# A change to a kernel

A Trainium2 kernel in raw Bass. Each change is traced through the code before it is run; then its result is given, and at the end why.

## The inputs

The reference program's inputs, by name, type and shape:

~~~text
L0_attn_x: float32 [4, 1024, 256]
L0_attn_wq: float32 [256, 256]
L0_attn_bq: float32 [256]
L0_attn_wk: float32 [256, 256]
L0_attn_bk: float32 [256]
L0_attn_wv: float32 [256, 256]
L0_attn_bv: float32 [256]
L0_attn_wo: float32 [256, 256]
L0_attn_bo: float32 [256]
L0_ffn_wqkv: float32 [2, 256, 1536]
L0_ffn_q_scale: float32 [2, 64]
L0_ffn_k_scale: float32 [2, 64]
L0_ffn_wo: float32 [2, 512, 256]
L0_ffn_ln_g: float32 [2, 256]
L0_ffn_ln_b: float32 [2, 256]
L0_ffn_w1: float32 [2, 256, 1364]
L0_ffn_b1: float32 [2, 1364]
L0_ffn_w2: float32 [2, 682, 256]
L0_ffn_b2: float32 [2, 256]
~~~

□ □ □

- **WHAT IS NEEDED**
Please restate the material above exactly, line by line.

- **ANSWER BOX**
# A change to a kernel

A Trainium2 kernel in raw Bass. Each change is traced through the code before it is run; then its result is given, and at the end why.

## The inputs

The reference program's inputs, by name, type and shape:

~~~text
L0_attn_x: float32 [4, 1024, 256]
L0_attn_wq: float32 [256, 256]
L0_attn_bq: float32 [256]
L0_attn_wk: float32 [256, 256]
L0_attn_bk: float32 [256]
L0_attn_wv: float32 [256, 256]
L0_attn_bv: float32 [256]
L0_attn_wo: float32 [256, 256]
L0_attn_bo: float32 [256]
L0_ffn_wqkv: float32 [2, 256, 1536]
L0_ffn_q_scale: float32 [2, 64]
L0_ffn_k_scale: float32 [2, 64]
L0_ffn_wo: float32 [2, 512, 256]
L0_ffn_ln_g: float32 [2, 256]
L0_ffn_ln_b: float32 [2, 256]
L0_ffn_w1: float32 [2, 256, 1364]
L0_ffn_b1: float32 [2, 1364]
L0_ffn_w2: float32 [2, 682, 256]
L0_ffn_b2: float32 [2, 256]
~~~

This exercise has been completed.